Since 2003 Prague Summer Schools brought to Prague more than a thousand outstanding students from all over the World for an intensive academic week to learn and discuss various topics. In 2016, a new summer school on sustainability was founded and now in 2019, inspired by our discussions among the students and teachers on the interrelatedness of business, globalization and climate change we have decided to create a new program to address the challenges humankind faces to achieve the sustainable development goals and move beyond business as usual.
Over the past twenty years my career in technology and overseas development coupled with my passion for the outdoors has allowed me to travel around the world, to explore, dive, ski and trek incredible habitats and talk with some of the villagers, farmers and communities who live in these fragile, beautiful places.
While I have witnessed the positive impact of humanity’s progress – clean water wells in the dry mountains of Eritrea, Malaria treatment centers in rural Uganda and internet access in the Himalayas my conversations with the local people has made me increasingly aware of the hardships they endure and the alarming levels of damage that is inflicted on their environment to serve our daily convenient needs, fashions and whims in the west.
If we pay a coffee farmer living by a forest just one percent of what the supermarket charges, so little for his or her coffee beans, that they are unable to feed their family how can we be surprised when they chop down the trees to produce and sell charcoal?
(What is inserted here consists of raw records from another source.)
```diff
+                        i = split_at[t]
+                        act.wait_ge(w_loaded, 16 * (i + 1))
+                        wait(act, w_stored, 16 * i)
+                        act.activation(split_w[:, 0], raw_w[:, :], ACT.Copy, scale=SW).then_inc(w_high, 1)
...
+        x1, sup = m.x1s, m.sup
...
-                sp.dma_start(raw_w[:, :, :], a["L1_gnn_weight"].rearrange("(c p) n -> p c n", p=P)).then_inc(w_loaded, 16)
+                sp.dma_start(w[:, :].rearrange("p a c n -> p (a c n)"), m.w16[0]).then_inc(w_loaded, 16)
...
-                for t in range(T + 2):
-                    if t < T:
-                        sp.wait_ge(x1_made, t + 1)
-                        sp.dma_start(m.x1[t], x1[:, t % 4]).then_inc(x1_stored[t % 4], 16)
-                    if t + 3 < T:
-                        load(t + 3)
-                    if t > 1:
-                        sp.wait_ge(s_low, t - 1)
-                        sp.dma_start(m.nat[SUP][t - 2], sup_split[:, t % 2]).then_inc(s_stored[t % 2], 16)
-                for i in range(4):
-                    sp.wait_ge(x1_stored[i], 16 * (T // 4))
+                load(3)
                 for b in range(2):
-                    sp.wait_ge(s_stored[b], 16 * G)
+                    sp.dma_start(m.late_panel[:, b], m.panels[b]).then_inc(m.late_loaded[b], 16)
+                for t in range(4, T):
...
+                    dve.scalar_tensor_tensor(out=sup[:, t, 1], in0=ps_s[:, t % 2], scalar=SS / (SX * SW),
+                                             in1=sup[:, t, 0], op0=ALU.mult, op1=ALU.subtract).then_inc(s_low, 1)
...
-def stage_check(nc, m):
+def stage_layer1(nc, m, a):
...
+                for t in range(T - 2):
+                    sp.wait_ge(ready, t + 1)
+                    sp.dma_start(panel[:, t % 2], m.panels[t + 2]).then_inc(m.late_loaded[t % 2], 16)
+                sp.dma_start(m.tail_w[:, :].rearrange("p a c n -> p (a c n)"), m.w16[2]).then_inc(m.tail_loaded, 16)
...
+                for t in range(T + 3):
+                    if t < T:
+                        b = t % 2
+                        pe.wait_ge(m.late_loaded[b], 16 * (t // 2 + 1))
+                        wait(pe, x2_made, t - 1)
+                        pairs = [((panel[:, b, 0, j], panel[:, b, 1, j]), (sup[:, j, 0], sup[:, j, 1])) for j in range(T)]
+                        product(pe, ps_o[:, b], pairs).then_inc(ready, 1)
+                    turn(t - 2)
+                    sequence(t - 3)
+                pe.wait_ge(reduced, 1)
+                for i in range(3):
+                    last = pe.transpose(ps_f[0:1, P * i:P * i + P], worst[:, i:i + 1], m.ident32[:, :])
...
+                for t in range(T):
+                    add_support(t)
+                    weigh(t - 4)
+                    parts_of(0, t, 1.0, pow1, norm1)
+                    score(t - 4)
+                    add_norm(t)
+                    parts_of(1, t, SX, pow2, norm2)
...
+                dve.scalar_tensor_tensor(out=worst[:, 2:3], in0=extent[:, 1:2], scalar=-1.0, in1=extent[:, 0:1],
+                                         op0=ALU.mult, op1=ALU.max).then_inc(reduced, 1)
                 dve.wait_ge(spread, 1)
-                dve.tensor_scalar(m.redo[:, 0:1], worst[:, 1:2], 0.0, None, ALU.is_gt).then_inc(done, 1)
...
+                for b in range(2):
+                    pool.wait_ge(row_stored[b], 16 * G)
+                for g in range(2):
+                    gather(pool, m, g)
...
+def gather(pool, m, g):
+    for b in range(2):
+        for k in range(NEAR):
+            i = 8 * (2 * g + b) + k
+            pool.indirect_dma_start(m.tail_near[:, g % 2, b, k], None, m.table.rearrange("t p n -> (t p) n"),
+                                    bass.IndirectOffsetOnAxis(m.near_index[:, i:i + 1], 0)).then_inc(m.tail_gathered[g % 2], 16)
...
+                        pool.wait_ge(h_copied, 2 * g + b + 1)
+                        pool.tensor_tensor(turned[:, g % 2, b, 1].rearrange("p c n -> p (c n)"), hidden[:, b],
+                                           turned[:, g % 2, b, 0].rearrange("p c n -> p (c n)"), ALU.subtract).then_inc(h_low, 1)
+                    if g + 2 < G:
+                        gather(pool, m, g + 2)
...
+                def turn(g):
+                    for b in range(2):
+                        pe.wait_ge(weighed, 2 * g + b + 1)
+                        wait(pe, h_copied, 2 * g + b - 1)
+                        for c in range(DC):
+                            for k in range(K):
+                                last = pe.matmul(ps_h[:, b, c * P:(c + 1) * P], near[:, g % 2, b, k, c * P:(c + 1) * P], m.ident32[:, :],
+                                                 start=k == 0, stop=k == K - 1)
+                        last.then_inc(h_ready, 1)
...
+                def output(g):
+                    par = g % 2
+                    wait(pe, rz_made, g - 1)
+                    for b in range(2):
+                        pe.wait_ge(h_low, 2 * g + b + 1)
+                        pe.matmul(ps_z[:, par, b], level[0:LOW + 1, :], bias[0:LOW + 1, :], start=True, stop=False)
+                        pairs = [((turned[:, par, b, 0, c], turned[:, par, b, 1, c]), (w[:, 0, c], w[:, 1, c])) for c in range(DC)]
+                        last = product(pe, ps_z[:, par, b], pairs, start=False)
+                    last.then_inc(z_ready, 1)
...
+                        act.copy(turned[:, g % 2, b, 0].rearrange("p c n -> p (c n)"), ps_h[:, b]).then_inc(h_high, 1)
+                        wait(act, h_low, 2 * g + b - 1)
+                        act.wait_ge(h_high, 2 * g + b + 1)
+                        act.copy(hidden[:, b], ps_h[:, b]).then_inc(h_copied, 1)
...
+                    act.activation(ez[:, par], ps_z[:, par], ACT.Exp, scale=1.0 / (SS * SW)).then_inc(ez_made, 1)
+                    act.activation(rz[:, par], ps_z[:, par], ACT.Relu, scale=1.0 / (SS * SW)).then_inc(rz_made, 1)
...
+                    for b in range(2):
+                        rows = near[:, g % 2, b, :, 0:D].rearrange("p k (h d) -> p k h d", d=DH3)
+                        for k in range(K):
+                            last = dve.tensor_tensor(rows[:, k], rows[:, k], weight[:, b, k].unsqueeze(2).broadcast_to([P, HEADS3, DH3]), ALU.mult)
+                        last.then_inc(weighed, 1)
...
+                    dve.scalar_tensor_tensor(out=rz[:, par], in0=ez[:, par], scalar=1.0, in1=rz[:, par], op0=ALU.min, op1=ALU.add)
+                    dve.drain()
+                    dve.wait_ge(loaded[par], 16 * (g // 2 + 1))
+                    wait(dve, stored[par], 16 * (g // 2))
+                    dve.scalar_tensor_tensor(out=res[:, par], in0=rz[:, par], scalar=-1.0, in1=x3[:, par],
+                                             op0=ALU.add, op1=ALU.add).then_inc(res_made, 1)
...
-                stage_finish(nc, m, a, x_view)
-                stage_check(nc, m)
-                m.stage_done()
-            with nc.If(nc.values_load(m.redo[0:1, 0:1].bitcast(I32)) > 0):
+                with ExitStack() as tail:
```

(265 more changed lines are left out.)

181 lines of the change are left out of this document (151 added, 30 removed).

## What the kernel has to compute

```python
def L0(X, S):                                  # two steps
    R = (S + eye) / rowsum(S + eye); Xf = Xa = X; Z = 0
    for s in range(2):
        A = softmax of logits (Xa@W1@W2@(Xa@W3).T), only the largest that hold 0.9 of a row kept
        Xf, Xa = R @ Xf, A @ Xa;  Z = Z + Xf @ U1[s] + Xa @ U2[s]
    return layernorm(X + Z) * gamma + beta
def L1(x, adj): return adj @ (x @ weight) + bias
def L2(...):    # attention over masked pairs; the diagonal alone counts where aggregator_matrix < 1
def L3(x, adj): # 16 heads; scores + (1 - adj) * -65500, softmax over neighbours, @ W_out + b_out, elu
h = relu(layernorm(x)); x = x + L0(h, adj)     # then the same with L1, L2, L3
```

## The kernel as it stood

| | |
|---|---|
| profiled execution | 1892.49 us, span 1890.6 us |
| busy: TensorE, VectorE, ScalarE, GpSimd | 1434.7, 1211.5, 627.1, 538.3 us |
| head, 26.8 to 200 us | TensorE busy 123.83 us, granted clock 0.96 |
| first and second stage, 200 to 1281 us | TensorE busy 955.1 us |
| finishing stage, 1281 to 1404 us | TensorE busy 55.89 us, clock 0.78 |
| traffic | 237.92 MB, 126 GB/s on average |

And how can we expect cocoa farmers not to hire child labour to harvest their cocoa pods? And what alternative do poor Thai boatmen have who earn just a few dollars a day than polluting their waters and destroying their coral reefs with the diesel as they ferry wealthy western tourists to dive sites day in day out?
But I have also met some incredible change-makers, visionaries and social entrepreneurs that give me incredible hope for the future. People who have used innovation, creativity and entrepreneurship to do good, who believe that the role of business in our societies is to find profitable solutions to the problems our planet and people face.
We must reverse climate change and protect the fragile wildernesses that remain and we must work to ensure all humans can enjoy full and meaningful lives, free from hardship, disease, hunger, and poverty.
We must and can do better and it’s my hope that this course will inspire you all to become the future business leaders and social entrepreneurs to bring about this change in our world.
Best Regards,
Killian Stokes,
Co-Founder of Moyee Coffee Ireland I Lecturer on Global Development
The classes will be held at the Prague Summer Schools venue (Marianeum, Machova 7, Vinohrady, Prague 2, website). Accommodation will be provided to students in double rooms at the accommodation facilities in the venue or Hotel Ametyst which is located within a walking distance from the venue. Each room is equipped with a shower, WC, satellite TV, Internet connection and telephone. Meals are provided by the organizer and will include breakfasts served at the hotel and dinners in restaurants located nearby the Summer School venue. As the days are demanding, there will be coffee, tea, and small snack available which is included during the breaks between lectures.